• [Requirement]: Which lines of the data below include the string "these"? Return each of them.

• [Entries shown]:

────────────────────────────────────────

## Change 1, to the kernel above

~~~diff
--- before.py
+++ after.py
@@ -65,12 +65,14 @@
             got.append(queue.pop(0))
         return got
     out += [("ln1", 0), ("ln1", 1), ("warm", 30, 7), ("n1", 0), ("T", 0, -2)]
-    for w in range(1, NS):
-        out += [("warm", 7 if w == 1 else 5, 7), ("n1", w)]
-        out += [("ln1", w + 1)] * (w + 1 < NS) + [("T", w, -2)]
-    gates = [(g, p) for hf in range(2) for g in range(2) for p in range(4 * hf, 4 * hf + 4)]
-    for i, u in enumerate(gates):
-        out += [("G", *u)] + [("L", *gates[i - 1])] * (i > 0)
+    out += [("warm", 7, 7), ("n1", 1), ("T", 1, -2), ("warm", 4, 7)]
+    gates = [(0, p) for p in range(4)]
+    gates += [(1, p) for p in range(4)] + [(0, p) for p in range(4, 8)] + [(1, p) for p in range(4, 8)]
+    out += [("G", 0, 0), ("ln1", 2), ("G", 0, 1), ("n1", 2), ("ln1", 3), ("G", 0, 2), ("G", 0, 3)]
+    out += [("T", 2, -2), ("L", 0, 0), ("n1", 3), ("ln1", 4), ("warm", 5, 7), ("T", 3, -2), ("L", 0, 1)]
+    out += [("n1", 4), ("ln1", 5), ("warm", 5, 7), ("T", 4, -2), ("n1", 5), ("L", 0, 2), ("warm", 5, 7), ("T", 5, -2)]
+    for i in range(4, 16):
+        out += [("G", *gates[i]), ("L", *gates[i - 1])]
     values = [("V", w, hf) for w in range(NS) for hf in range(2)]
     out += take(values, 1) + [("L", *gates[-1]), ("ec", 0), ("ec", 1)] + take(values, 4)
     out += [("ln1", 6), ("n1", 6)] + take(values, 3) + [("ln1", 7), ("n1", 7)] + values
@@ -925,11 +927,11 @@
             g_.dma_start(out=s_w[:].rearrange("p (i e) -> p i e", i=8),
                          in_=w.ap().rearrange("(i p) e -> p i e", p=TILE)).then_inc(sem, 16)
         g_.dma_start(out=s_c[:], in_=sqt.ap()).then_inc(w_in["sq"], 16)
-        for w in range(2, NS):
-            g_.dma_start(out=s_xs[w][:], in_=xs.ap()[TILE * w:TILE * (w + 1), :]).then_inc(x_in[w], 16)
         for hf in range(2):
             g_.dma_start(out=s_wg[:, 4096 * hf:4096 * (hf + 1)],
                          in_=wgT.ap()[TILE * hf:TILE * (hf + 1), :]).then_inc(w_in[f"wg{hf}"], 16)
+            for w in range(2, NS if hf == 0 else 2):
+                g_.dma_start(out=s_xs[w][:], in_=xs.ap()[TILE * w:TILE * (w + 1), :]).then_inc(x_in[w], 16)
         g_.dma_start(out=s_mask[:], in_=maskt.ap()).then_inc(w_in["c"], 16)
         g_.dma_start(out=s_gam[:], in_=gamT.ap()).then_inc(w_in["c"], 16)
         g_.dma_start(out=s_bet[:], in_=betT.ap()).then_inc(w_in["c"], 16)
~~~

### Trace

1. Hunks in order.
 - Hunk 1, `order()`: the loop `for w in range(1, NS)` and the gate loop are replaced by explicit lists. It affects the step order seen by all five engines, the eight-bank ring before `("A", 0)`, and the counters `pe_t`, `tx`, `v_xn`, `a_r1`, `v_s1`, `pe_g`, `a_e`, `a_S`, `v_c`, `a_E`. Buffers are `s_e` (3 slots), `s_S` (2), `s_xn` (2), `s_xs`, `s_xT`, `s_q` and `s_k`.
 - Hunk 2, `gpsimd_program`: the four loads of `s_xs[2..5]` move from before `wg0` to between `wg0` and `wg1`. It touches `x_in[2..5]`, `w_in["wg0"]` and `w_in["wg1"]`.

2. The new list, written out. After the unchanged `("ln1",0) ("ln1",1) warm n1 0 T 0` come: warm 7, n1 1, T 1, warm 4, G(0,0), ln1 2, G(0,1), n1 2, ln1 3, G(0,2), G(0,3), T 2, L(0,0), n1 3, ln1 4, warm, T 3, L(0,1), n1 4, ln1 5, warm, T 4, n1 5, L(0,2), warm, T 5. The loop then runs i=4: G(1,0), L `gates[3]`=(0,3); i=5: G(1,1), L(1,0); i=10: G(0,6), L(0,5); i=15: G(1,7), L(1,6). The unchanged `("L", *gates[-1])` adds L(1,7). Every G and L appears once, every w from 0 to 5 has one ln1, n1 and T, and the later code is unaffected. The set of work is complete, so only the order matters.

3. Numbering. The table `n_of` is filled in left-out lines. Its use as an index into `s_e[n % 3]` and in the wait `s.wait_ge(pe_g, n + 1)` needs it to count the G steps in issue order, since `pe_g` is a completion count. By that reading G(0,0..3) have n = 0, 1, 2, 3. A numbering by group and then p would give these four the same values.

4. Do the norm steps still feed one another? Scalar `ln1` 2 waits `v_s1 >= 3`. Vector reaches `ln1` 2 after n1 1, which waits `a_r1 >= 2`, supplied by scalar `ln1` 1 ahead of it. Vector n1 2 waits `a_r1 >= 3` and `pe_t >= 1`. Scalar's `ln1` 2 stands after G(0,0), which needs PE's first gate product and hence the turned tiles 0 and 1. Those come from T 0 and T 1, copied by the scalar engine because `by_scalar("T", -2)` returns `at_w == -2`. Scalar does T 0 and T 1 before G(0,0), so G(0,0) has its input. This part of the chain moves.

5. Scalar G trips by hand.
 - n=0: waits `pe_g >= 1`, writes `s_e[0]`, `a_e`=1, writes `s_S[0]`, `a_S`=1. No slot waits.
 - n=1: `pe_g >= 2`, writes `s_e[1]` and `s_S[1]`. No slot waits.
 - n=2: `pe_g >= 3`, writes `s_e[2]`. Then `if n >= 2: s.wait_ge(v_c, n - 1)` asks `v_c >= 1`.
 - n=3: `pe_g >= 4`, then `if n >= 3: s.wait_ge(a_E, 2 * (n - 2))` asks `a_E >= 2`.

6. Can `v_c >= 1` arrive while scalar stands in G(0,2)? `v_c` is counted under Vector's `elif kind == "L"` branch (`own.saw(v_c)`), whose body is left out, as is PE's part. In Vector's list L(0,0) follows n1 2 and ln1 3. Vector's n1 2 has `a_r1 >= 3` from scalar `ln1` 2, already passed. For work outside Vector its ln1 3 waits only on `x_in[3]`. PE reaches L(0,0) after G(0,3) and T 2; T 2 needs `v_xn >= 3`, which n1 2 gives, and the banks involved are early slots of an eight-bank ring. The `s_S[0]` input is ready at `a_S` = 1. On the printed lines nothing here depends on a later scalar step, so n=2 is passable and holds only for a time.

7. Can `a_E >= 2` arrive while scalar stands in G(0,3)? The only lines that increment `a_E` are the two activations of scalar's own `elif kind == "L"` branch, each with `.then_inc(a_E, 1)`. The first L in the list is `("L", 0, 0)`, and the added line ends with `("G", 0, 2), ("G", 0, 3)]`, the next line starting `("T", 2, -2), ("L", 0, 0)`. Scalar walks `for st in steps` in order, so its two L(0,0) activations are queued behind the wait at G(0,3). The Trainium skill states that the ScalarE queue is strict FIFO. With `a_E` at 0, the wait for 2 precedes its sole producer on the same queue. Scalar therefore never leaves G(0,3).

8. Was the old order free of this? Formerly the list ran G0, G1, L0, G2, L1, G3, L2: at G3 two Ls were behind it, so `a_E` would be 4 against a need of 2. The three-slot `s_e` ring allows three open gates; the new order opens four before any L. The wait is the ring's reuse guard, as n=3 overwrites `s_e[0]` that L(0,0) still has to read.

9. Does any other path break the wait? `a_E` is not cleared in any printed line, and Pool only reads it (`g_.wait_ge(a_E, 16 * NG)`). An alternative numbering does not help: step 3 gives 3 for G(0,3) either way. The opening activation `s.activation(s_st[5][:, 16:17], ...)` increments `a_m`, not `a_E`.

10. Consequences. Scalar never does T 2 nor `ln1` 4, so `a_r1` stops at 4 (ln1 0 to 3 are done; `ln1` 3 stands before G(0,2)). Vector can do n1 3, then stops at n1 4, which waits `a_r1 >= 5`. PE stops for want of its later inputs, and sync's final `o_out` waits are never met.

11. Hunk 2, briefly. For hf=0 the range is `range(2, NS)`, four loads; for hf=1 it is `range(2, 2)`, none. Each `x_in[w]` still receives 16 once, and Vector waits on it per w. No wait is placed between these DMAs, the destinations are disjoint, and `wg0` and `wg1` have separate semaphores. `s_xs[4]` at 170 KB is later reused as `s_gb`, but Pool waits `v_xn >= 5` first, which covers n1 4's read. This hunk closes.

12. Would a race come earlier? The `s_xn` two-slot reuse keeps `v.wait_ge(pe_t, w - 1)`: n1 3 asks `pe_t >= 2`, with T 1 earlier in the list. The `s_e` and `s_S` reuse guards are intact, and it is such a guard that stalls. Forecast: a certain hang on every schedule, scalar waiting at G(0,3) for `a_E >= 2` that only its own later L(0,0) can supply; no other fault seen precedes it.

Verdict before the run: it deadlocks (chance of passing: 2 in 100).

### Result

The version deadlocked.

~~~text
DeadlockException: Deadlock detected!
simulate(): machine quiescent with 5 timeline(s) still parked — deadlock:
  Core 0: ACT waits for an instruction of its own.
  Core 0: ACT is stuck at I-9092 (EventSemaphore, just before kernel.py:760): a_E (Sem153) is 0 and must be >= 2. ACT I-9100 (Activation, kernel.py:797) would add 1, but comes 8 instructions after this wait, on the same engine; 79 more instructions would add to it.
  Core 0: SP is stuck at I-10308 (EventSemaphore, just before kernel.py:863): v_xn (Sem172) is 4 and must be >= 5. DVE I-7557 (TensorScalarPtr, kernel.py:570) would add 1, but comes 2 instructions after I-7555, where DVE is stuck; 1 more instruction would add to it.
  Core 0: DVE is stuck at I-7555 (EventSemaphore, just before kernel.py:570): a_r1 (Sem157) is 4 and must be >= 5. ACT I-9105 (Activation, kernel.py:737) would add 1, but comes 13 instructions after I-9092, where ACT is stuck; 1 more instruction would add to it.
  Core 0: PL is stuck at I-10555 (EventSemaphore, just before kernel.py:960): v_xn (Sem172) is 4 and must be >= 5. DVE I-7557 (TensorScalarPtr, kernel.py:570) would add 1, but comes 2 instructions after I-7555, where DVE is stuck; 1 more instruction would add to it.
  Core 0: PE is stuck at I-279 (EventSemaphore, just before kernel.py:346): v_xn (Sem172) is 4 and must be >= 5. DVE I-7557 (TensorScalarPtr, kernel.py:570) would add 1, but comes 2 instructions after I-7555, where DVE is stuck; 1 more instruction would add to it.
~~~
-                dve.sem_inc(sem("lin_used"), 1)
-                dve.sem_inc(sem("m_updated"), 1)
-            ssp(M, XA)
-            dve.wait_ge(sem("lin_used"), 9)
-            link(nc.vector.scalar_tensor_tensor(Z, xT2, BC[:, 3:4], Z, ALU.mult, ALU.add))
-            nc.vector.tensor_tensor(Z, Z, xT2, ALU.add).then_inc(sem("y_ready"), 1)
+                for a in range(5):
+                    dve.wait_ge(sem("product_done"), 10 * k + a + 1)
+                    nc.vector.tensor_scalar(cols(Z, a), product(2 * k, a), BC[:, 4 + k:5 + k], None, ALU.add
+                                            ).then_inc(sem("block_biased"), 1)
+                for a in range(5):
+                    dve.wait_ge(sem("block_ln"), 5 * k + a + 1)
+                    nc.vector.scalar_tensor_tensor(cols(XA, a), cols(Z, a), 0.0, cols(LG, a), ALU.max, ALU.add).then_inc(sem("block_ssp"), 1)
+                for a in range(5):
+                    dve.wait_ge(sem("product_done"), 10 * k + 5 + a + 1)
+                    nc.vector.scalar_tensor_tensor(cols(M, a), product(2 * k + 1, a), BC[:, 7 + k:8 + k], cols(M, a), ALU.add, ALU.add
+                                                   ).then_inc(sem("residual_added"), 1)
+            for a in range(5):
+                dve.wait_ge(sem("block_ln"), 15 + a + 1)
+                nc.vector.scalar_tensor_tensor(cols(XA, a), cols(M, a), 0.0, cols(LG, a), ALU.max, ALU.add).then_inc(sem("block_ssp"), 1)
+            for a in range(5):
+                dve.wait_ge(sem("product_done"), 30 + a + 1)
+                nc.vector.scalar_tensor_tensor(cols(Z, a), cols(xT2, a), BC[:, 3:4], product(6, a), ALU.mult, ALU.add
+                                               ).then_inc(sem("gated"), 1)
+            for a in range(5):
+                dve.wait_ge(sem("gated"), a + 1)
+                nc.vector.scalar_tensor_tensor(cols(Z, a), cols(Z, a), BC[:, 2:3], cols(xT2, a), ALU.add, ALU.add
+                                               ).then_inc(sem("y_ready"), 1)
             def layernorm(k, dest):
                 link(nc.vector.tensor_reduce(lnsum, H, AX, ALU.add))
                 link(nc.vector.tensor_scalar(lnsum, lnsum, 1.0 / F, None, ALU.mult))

────────────────────────────────────────

• [Written reply]:
3. Numbering. The table `n_of` is filled in left-out lines. Its use as an index into `s_e[n % 3]` and in the wait `s.wait_ge(pe_g, n + 1)` needs it to count the G steps in issue order, since `pe_g` is a completion count. By that reading G(0,0..3) have n = 0, 1, 2, 3. A numbering by group and then p would give these four the same values.
11. Hunk 2, briefly. For hf=0 the range is `range(2, NS)`, four loads; for hf=1 it is `range(2, 2)`, none. Each `x_in[w]` still receives 16 once, and Vector waits on it per w. No wait is placed between these DMAs, the destinations are disjoint, and `wg0` and `wg1` have separate semaphores. `s_xs[4]` at 170 KB is later reused as `s_gb`, but Pool waits `v_xn >= 5` first, which covers n1 4's read. This hunk closes.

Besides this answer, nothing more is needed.